Fórum São Paulo da Longevidade: Um dos pontos fortes do programa é estimular a troca de experiências intergeracionais. Que transformações tem observado no ambiente universitário a partir dessa convivência entre jovens e pessoas acima de 60 anos?
Egídio Dorea: Cada vez mais tenho visto uma presença maior de adultos mais longevos na universidade. Não somente pela USP 60+, mas também nos cursos de graduação. Entretanto, apesar de estarmos em um ambiente orientado por regras contra qualquer tipo de discriminação, ainda temos comportamentos idadistas. Nesse sentido, a educação é a principal ferramenta para que ocorra uma redução do preconceito.
As universidades, empresas e outras instituições precisam entender que o envelhecimento populacional é a nossa realidade e que conceitos idadistas arraigados têm que ser desconstruídos. Precisamos nos identificar com essa pessoa mais longeva, porque esse será o nosso futuro. Um ambiente diverso e inclusivo é melhor em termos de produtividade e qualidade de vida. Quando essa convivência ocorre, a exemplo do que acontece dentro da USP 60+, os benefícios são positivos tanto para o jovem quanto para o mais velho. Não podemos e não devemos mais alimentar esses comportamentos separatistas e polarizadores. Não basta mais dizer que não somos racistas, sexistas ou idadistas. Temos que ser antirracistas, anti-sexistas e anti-idadistas.

Fórum São Paulo da Longevidade: Ao longo da sua trajetória, como trabalhar com a longevidade influenciou sua percepção sobre a sua própria longevidade? Quais conceitos ou mitos precisou rever pessoalmente?
Egídio Dorea: Trabalhar com a longevidade me faz reavaliar as minhas prioridades diariamente. Como eu quero ser e estar daqui a 10, 20, 30 anos. Quais serão os meus legados? O que posso fazer, dentro das minhas possibilidades, para que não somente eu envelheça mais realizado, mas que também possa ajudar no processo de envelhecimento de outros. Como posso contribuir como família, amigo e cidadão.
Essas perguntas são a minha bússola, que me levam a priorizar minhas relações, minha saúde emocional e física.
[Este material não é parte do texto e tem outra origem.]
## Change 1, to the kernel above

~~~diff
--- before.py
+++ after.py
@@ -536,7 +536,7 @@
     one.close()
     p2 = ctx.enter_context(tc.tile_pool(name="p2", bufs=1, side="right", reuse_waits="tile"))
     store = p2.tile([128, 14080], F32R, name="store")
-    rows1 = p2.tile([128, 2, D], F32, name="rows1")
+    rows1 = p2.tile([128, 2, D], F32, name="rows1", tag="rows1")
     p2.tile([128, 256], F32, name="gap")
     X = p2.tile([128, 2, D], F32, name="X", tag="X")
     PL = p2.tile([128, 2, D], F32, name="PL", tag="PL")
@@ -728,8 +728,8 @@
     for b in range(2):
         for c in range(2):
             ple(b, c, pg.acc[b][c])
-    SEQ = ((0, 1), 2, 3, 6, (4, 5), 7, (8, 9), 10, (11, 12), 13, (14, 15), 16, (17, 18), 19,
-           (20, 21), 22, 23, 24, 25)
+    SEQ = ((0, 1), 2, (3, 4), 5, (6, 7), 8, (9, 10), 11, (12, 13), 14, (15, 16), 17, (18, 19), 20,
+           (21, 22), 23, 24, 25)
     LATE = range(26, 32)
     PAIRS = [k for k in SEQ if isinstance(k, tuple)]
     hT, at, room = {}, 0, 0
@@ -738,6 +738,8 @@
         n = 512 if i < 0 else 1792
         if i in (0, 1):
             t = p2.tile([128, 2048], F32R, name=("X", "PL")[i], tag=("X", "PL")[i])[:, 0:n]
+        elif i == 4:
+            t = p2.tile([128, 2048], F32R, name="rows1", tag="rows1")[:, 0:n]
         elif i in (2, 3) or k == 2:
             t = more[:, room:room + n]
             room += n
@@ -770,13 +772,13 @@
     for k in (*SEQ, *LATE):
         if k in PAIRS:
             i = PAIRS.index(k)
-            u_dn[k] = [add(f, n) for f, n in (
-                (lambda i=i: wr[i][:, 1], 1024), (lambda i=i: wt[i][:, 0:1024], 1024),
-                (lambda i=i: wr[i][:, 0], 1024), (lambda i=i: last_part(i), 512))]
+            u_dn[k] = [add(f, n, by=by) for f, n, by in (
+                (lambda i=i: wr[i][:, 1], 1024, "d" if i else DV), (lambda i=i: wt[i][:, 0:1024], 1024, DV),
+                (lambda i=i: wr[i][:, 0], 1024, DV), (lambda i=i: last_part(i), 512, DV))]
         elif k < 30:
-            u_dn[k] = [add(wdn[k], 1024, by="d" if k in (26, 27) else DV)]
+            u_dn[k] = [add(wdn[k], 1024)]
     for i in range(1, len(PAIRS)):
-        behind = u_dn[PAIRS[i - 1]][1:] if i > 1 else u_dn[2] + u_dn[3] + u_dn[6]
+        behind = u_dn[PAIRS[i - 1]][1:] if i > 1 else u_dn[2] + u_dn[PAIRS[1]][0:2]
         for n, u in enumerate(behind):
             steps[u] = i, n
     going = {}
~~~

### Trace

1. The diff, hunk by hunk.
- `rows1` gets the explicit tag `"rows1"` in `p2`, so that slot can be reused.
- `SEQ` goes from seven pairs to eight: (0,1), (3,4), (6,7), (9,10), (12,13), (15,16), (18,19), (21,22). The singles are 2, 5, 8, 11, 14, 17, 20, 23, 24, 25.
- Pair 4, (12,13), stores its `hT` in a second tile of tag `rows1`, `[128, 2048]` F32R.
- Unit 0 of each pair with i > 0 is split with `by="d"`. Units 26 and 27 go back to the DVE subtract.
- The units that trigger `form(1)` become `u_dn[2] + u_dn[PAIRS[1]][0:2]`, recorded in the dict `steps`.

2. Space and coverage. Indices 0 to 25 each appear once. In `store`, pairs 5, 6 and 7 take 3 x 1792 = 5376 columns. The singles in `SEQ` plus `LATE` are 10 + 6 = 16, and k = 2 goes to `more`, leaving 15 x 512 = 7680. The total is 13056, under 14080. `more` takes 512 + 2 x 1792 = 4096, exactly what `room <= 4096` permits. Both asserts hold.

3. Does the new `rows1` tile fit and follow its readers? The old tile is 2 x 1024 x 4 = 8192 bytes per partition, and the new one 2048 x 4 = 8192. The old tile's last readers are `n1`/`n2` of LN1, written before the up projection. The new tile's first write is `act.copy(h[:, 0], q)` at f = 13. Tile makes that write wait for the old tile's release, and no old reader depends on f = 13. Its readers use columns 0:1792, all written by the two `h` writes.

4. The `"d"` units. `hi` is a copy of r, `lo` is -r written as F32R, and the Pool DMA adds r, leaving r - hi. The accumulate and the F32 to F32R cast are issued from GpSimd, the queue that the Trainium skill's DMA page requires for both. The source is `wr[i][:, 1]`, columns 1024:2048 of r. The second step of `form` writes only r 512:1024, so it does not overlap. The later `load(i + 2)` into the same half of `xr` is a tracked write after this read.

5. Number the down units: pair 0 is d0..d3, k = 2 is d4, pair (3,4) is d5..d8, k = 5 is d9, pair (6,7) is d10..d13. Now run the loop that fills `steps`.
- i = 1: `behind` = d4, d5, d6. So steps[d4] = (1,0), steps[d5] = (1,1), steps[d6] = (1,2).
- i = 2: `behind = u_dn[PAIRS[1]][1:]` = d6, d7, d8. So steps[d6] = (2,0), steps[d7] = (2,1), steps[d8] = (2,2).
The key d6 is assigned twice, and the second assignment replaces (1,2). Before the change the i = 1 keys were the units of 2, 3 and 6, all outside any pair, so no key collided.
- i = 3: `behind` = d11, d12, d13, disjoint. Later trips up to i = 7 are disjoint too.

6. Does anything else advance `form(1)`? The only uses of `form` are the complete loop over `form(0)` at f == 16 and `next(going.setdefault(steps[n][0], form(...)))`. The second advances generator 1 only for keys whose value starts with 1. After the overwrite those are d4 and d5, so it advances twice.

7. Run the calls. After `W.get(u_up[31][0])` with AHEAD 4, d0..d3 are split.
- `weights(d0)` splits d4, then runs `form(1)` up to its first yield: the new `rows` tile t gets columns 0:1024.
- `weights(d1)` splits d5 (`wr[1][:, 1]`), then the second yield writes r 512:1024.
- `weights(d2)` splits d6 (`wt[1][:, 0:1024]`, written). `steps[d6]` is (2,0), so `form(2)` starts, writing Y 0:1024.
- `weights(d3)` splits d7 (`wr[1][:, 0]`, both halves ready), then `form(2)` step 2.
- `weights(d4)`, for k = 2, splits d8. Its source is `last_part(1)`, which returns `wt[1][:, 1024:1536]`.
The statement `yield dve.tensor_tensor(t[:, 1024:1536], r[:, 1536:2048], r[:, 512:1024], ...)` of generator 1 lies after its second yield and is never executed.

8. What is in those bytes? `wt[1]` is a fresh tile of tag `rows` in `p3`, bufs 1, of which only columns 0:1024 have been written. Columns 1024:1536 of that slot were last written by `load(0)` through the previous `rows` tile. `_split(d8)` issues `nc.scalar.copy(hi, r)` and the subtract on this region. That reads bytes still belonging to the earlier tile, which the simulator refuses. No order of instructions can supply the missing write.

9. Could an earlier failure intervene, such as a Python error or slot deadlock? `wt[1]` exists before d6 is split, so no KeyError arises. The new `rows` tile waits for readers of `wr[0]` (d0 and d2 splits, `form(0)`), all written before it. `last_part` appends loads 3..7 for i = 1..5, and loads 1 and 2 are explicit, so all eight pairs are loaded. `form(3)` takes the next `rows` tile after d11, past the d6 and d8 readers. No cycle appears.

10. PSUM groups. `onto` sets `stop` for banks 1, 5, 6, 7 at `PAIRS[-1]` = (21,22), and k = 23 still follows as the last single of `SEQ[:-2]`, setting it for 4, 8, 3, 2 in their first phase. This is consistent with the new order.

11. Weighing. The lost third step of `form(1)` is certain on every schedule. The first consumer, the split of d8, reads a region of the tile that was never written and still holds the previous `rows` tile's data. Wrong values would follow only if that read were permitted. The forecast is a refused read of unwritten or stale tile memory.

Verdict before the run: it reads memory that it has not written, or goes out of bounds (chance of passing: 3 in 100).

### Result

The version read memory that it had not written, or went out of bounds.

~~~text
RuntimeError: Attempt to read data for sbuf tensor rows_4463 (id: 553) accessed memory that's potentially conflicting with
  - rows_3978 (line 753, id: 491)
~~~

Eu tento me vincular cada vez mais com esse meu futuro “eu” sob uma perspectiva de protegê-lo e fazer com que, no final dessa trilha, eu possa olhar para trás não com desespero, mas com generosidade e contentamento.
Fórum São Paulo da Longevidade: Que mensagem o senhor gostaria de deixar ao público do Fórum sobre a importância de “viver mais e melhor”, aproveitando não apenas os anos adicionais de vida, mas também a qualidade, a autonomia e as conexões sociais ao longo dessa jornada?
Egídio Dorea: A mensagem que gostaria de deixar é de que envelhecer é um presente. Temos os momentos de reveses, mas viver cada dia e tornar a nossa vida significativa para nós e para os outros deve ser celebrado e não ser motivo de vergonha. A vida é rica, complexa e, justamente por isso, é bela em todas as suas idades.